Stop all the strikes, delay the nurses’ ballot, abandon this year’s pivotal TUC annual conference in mourning for the Queen. You might note this respect for the late monarch from workers facing gigantic pay cuts was not matched by the London Stock Exchange, which has missed not a nanosecond of trading in shares, including among those companies profiteering from high energy prices. Imagine the outrage at lese-majesty from the Mail and other papers had Mick Lynch done the same.
Before long, strikes will resume among ever more unlikely “militants”; Daily Express journalists, criminal barristers and postal workers will be striking. So will refuse collectors, firefighters, Felixstowe dockworkers and a gathering storm of other workers who cannot absorb huge pay cuts on top of the lowest wage growth in the G7.

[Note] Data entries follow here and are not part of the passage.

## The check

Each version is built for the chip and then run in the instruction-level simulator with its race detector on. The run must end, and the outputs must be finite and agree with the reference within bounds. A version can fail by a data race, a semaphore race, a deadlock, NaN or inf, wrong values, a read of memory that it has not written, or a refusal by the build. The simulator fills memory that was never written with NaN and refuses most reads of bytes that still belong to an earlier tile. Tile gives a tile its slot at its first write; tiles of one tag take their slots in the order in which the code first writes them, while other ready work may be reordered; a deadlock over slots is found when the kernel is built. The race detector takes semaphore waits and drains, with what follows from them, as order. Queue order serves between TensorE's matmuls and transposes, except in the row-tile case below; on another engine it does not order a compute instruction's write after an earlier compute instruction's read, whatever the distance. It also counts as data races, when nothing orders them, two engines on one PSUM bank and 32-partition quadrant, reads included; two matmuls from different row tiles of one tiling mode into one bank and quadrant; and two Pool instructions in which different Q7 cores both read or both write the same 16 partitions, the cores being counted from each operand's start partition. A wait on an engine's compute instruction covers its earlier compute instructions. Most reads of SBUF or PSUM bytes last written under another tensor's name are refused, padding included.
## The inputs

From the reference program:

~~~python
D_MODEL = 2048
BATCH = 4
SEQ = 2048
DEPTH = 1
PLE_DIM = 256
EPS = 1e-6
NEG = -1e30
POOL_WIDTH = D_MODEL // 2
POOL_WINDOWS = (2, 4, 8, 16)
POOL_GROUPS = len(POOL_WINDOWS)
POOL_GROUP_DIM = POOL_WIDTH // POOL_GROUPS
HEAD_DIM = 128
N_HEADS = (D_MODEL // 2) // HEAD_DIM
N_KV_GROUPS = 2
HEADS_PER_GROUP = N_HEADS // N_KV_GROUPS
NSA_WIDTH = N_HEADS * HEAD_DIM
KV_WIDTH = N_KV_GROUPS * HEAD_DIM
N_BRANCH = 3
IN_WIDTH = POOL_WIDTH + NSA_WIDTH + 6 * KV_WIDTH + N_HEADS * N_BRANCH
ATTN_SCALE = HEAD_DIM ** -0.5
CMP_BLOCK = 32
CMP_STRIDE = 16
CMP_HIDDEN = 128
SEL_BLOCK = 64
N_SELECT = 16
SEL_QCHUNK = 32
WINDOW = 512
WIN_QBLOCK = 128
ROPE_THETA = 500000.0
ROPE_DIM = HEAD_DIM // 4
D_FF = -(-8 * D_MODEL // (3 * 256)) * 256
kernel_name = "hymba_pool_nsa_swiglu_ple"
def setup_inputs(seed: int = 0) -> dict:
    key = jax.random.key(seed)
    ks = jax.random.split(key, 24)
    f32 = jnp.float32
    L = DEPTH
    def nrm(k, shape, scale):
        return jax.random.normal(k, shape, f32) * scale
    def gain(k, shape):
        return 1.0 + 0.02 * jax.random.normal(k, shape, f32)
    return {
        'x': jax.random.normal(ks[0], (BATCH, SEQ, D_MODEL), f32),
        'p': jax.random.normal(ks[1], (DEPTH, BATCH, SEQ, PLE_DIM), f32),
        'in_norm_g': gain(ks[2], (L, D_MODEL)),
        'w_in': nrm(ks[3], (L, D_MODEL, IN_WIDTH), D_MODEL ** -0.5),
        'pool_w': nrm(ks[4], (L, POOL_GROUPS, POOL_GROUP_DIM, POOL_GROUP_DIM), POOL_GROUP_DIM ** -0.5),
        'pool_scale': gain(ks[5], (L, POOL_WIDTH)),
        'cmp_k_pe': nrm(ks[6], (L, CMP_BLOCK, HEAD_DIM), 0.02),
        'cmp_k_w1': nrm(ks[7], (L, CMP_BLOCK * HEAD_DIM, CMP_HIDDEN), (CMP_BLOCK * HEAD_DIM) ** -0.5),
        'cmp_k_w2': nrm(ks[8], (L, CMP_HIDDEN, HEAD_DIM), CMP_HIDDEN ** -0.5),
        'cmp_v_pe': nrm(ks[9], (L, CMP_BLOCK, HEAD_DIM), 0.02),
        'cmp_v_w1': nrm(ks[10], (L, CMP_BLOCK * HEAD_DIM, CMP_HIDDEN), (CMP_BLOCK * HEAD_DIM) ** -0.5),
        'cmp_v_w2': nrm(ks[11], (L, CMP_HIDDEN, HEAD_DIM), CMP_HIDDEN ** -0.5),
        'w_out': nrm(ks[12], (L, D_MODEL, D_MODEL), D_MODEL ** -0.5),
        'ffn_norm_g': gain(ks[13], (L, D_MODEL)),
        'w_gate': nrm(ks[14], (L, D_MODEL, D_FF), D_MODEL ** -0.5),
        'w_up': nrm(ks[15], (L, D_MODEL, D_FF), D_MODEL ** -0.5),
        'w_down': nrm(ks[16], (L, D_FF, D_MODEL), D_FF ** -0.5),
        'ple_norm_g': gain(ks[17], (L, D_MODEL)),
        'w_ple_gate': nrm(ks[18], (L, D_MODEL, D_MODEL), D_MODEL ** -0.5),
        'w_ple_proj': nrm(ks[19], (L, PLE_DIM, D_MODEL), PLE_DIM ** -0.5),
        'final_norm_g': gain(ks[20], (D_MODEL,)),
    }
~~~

So far, public opinion backs them, as pollster James Frayne of Public First recently told Politico. “There’s a lot of public sympathy for strikers. Most people think, well, if I was facing a 10 or 20 percent pay cut, and was in a job where I could strike … I would do it,” he said. The pay of public sector workers has been hit hard by freezes and cuts, so it has fallen well behind the private sector. People know that unions speak for them. If the minority who belong to unions are successful, it will pull up everyone’s pay – in an economy that currently has more than one million vacancies.
It’s impossible to know how far sympathy for strikes will stretch if they are seriously disruptive, but Liz Truss’s ill-judged threats of even tougher anti-strike laws, Jacob Rees-Mogg’s bonfire of working rights or the likes of MP Tobias Ellwood calling rail workers “Putin’s friend” will probably only stir up more support.